Disclaimer: I am quite new at Kubernetes and YAML configuration but I am learning!

dannykopping commented 2 years ago

Thank you for your question / support request. We try to keep GitHub issues strictly for bug reports and feature requests.

You may submit questions and support requests in any of the following ways:

I'm closing this issue, but please feel free to reach out in any of the channels listed above.

Abdalla-Alzahabi commented 2 years ago

same issue with me

firepro20 commented 2 years ago

https://community.grafana.com/t/deleting-a-corrupted-directory-for-boltdb-file-too-small/68289

firepro20 commented 2 years ago

I managed to resolve the issue by specifying in loki-values.yaml temp directories in order to bypass the affected directory and boot up the container to manually clean the corrupted file.

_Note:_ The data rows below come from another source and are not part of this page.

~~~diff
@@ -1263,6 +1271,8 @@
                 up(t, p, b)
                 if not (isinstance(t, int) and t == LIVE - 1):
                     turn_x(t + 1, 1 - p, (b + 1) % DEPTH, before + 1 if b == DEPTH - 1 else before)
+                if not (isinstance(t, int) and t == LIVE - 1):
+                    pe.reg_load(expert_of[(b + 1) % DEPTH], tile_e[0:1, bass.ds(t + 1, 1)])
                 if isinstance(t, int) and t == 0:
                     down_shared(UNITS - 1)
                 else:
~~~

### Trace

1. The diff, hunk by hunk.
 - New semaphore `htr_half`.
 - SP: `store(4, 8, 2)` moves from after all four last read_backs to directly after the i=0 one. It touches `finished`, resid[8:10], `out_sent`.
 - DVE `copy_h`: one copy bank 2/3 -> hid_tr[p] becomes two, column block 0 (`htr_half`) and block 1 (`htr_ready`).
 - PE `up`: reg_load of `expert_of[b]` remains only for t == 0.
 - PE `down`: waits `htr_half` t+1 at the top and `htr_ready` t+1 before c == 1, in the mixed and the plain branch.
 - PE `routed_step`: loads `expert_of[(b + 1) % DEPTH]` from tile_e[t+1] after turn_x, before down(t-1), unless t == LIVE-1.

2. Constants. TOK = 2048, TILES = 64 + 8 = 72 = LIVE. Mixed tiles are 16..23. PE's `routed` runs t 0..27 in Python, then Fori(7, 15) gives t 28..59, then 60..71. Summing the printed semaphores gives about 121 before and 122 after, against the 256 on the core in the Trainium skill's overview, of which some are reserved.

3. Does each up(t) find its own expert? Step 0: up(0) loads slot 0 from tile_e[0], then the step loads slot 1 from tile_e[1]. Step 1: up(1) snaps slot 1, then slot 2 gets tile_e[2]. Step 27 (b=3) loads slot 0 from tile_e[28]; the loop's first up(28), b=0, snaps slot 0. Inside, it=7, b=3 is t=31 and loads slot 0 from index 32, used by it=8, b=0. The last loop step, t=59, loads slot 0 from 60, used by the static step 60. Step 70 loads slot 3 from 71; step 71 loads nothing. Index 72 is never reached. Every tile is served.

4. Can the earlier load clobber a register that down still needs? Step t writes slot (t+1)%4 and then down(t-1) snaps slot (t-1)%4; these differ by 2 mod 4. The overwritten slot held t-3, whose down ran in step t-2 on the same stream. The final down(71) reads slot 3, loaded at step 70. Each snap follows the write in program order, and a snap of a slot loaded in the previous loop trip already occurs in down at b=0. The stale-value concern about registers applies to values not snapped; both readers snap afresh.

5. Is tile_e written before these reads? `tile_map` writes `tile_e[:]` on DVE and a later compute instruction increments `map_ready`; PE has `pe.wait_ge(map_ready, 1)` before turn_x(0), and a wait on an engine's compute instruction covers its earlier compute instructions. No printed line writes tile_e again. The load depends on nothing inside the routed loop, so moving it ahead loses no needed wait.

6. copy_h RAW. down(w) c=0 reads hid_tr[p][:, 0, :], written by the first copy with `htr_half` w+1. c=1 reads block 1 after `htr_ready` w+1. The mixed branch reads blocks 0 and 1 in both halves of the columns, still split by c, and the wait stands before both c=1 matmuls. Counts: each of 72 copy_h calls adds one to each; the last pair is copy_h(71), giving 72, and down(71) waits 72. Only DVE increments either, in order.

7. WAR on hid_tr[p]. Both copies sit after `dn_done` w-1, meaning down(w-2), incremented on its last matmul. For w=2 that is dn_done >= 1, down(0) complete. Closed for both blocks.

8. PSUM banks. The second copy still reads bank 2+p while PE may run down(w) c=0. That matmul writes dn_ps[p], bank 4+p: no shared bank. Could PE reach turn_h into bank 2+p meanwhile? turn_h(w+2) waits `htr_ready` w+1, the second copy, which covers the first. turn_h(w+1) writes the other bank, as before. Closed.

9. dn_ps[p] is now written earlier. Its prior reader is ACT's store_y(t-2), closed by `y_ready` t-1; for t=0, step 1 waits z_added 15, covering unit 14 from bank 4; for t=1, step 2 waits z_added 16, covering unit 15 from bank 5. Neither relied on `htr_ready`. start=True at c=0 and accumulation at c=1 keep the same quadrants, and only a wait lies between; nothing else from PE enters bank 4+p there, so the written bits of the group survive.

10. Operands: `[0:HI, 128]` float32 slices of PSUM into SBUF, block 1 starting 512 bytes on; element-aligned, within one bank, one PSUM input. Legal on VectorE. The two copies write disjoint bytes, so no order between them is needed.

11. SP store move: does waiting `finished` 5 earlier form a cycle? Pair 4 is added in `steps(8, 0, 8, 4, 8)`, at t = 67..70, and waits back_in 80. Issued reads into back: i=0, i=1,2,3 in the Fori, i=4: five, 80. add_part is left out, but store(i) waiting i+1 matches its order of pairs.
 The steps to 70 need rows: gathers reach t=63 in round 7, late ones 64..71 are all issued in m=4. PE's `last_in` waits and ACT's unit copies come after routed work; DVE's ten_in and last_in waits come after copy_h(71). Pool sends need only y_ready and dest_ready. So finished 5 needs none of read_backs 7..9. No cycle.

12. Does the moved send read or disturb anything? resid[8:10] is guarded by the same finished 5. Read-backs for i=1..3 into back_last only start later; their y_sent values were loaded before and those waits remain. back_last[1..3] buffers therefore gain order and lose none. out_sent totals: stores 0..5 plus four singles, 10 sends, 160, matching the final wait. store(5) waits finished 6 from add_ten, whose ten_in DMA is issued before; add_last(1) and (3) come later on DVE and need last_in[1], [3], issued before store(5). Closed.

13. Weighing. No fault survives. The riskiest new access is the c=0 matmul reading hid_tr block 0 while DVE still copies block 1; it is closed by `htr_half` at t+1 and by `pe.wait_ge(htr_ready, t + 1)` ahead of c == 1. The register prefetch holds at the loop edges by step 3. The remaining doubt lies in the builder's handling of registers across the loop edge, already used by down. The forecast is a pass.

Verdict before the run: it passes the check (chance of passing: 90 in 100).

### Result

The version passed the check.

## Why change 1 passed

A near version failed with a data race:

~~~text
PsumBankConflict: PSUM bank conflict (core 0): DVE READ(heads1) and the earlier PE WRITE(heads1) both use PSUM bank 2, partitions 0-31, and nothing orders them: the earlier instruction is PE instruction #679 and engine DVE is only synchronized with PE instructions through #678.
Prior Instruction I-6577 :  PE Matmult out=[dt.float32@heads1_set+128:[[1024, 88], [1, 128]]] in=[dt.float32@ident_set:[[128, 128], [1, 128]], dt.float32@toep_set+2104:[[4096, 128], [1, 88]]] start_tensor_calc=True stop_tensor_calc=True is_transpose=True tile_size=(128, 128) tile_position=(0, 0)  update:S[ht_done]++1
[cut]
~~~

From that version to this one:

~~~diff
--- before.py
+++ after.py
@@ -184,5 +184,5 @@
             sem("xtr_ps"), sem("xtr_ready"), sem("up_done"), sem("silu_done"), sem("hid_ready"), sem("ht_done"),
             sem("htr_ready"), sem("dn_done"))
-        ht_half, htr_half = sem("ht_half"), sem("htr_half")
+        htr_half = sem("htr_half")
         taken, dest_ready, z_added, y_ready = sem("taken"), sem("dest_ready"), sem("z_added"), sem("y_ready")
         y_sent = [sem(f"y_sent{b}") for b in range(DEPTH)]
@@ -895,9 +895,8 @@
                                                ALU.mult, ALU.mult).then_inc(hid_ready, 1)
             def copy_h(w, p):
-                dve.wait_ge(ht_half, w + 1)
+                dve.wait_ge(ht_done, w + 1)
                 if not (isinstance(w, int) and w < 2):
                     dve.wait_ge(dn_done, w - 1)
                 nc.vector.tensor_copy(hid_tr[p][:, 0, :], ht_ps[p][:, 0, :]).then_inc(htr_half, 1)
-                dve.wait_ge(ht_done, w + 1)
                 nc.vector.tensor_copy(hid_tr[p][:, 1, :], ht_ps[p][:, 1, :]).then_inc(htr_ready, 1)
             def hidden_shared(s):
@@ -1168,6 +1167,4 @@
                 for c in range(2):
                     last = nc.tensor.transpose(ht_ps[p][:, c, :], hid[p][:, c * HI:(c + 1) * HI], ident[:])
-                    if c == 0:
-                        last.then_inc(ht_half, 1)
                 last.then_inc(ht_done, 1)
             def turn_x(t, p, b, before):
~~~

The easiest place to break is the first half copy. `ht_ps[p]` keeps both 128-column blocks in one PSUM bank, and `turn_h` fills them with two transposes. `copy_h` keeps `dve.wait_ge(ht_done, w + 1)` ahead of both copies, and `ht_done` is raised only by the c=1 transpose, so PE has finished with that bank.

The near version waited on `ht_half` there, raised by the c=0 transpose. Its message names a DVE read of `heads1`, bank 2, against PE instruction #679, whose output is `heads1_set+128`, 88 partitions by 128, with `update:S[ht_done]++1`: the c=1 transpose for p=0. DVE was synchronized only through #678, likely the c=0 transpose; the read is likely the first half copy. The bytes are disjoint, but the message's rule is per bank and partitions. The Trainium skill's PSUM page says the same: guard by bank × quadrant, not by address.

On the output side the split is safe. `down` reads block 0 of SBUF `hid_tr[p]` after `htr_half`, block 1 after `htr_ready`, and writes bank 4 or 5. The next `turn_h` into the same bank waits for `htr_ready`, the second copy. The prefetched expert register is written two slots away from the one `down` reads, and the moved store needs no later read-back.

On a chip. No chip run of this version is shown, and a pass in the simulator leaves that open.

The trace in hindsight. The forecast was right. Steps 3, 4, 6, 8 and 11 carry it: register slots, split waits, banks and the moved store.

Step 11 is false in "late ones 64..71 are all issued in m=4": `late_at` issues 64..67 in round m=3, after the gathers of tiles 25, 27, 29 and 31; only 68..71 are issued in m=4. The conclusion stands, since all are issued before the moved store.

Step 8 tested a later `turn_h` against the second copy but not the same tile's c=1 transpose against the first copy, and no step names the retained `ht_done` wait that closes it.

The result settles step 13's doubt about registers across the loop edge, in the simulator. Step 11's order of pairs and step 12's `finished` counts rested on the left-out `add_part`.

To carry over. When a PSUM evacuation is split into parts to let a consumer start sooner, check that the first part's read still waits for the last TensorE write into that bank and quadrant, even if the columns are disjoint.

I also updated the loki file to the latest date.

schema_config:
      configs:
      - from: "2022-08-18"
        store: boltdb-shipper
        object_store: filesystem
        schema: v11
        index:
          period: 24h
          prefix: index_
storage_config:
      boltdb:
        directory: /data/loki/index
      boltdb_shipper:
        active_index_directory: /data/loki/boltdb-shipper-active/temp
        cache_location: /data/loki/boltdb-shipper-cache/temp
        cache_ttl: 24h
        shared_store: filesystem
      filesystem:
        directory: /data/loki/chunks

After I cleaned the offending file / directory, I checked the system mount storage through dfcommand and noticed it was full. I cleaned the /data directory A cleanup for /data mount has been proposed and is currently in review.

Once the container was backup and grafana/loki was running again, I set the directory paths back to their original value, removing /temp and redeployed.